(RECORDS SHOWN)
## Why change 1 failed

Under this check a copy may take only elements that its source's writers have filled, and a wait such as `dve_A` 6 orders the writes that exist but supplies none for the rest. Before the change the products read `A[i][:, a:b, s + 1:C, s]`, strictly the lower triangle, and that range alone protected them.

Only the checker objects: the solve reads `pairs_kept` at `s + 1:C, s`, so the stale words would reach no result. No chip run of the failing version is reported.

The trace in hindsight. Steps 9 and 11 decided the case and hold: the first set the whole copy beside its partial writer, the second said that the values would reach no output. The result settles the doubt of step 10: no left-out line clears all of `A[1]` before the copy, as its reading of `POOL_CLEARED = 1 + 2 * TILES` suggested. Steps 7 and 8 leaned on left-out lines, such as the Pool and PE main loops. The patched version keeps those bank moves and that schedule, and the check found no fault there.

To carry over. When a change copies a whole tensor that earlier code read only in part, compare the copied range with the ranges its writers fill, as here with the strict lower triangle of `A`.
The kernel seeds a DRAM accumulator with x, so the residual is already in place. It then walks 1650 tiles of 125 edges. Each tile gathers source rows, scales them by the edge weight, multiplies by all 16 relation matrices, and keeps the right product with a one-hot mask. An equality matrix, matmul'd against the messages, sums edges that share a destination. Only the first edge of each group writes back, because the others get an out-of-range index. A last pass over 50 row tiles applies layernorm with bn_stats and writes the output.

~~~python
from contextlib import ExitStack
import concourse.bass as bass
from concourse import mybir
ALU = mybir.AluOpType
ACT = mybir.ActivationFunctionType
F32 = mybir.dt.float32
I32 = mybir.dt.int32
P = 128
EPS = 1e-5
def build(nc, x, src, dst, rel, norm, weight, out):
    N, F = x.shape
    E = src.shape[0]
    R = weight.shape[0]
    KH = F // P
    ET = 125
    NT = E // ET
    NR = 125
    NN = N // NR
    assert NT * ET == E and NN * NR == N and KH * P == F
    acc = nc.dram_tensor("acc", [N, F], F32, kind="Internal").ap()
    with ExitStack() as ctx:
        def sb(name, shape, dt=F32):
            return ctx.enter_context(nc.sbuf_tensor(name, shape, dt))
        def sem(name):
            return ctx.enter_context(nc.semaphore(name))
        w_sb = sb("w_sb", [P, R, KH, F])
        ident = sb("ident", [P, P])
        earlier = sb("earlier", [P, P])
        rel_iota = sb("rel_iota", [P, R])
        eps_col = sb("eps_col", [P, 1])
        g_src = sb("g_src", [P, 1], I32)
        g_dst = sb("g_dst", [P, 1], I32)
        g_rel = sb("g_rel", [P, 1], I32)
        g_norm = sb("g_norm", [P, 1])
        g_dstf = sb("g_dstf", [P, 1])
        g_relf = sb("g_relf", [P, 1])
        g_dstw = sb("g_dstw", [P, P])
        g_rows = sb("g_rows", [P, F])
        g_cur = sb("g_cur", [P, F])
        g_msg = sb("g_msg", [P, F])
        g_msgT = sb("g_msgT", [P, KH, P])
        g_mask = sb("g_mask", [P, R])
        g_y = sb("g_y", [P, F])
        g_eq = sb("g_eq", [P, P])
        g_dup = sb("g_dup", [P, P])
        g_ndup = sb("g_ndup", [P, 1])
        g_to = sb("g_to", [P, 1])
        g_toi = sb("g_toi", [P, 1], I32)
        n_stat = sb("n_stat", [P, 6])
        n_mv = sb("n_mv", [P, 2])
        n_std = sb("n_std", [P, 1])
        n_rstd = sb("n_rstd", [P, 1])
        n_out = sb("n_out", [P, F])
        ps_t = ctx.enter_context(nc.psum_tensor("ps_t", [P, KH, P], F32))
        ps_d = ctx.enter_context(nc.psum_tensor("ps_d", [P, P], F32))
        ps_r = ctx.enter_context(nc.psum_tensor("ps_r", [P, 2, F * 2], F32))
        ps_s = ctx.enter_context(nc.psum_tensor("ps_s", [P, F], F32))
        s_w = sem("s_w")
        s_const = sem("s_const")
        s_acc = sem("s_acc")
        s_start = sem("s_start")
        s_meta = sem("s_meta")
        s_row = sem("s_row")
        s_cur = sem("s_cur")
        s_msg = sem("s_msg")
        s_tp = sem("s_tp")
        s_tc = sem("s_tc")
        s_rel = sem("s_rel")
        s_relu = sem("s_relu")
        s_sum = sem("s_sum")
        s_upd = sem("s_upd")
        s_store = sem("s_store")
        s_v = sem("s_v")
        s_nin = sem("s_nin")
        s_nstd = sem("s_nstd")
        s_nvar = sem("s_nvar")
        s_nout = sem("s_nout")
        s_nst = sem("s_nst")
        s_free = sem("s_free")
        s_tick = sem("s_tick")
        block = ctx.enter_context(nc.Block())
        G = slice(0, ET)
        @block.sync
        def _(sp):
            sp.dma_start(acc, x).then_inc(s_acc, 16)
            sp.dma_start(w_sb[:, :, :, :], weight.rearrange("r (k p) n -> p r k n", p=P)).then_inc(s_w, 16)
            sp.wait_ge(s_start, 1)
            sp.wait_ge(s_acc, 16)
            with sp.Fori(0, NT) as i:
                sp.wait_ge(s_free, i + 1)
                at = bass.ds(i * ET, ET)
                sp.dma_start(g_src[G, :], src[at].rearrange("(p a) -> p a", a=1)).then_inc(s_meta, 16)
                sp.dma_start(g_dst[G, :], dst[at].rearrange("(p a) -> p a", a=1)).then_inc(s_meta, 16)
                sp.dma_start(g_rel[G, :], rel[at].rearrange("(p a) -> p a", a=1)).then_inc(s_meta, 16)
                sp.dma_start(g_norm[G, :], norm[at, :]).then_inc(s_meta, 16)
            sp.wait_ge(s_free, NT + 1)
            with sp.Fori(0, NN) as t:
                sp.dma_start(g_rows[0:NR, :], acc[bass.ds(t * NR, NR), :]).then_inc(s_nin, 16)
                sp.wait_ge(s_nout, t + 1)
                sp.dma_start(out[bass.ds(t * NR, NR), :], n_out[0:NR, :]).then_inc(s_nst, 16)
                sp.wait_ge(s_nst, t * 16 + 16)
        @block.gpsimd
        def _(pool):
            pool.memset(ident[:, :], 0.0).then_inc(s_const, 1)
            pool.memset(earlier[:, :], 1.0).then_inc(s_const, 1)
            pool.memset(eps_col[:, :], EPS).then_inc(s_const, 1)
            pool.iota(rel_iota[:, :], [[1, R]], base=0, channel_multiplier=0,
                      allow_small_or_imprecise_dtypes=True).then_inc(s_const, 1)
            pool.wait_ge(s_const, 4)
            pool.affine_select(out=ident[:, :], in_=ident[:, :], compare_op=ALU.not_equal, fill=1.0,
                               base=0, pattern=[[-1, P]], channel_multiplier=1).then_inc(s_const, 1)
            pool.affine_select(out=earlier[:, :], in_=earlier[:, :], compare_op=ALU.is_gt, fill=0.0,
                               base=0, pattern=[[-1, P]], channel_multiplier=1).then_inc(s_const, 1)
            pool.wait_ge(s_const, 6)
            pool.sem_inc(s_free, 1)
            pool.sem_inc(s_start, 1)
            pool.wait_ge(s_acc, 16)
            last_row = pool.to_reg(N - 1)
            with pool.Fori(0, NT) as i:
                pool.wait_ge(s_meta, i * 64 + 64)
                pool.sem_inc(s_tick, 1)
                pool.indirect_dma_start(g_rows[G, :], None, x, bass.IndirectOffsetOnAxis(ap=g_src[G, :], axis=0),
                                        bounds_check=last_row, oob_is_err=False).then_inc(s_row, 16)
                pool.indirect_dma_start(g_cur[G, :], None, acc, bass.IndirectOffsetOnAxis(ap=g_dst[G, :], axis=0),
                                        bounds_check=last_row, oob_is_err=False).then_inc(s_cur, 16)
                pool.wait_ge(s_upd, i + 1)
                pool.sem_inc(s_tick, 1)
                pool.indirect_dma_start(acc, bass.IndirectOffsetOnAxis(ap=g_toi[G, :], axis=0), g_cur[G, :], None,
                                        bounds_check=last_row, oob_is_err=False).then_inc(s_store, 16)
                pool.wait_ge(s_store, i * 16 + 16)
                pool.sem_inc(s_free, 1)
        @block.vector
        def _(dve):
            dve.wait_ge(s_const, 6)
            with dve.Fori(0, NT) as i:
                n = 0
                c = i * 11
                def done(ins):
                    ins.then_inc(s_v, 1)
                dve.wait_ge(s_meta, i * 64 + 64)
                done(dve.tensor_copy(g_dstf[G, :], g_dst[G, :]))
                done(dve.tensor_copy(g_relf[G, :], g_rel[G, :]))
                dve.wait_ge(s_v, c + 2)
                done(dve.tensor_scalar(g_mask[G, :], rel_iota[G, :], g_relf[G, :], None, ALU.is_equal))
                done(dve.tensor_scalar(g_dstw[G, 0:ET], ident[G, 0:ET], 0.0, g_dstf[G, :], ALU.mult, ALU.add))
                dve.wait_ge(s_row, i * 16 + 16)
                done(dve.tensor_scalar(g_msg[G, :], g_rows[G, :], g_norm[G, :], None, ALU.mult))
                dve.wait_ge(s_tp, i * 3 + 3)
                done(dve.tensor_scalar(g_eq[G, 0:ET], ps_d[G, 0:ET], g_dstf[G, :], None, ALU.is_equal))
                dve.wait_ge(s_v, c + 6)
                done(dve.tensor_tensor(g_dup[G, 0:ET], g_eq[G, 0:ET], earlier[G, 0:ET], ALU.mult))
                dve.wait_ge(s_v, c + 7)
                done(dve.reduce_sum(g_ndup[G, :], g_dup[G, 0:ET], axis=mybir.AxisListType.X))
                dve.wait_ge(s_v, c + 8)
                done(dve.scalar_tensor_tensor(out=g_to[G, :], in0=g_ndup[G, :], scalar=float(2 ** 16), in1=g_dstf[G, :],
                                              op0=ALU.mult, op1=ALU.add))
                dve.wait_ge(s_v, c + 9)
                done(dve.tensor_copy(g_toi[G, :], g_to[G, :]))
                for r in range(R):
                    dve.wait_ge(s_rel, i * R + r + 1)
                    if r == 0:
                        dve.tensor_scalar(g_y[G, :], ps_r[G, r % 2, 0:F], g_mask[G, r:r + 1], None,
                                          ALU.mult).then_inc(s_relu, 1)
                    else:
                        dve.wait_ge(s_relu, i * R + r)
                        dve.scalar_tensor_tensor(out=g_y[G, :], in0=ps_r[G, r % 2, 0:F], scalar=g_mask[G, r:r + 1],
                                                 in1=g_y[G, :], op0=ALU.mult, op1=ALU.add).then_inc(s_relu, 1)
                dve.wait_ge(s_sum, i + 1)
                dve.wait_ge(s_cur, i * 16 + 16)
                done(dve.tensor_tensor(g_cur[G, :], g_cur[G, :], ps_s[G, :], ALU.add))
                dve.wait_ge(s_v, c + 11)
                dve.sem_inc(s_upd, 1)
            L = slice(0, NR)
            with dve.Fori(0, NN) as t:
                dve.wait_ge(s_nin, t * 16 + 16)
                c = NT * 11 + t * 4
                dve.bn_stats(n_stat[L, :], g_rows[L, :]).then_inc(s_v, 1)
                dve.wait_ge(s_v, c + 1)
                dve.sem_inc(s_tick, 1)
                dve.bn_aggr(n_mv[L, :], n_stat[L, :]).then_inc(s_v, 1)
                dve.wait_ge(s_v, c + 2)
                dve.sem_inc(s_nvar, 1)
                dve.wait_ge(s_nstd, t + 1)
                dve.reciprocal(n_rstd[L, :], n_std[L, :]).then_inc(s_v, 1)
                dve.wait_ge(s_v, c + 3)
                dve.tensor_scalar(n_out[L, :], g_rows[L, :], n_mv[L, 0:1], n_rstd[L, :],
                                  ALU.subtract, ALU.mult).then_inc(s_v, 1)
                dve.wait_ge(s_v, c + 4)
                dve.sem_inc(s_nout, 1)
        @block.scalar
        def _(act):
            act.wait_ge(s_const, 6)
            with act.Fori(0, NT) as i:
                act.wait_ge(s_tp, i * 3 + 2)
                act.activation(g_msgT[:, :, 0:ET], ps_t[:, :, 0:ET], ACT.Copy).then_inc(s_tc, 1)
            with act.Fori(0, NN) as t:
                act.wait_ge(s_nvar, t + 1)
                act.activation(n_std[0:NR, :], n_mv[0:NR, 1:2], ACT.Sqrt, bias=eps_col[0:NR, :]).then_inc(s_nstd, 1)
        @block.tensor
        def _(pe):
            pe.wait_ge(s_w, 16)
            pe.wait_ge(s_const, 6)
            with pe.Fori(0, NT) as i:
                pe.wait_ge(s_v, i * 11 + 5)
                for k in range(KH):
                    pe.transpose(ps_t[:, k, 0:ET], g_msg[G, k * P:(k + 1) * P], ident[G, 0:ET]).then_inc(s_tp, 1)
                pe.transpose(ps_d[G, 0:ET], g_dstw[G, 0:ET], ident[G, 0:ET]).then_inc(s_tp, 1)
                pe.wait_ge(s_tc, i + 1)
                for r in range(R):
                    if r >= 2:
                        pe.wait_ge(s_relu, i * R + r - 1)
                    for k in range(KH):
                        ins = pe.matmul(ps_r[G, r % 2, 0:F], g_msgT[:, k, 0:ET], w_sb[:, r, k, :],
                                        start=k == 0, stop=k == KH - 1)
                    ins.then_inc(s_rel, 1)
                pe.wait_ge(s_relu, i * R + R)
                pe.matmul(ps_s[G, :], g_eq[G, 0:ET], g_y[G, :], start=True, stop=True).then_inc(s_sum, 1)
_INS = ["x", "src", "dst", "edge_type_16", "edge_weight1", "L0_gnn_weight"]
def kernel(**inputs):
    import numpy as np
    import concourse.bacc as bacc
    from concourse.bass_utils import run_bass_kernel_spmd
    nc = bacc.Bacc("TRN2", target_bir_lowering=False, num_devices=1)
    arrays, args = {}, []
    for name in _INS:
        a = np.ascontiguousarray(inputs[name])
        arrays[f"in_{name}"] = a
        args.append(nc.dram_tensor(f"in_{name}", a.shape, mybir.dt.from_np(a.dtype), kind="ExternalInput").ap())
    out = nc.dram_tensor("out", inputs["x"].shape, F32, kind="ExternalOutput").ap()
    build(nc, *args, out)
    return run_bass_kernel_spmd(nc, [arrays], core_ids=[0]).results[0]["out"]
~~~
(End RECORDS SHOWN)
**EXERCISE BRIEF**:
Search the listing above for the string "bacc" and return each line it appears on.

**REPLY TO THE EXERCISE**:
    import concourse.bacc as bacc
    nc = bacc.Bacc("TRN2", target_bir_lowering=False, num_devices=1)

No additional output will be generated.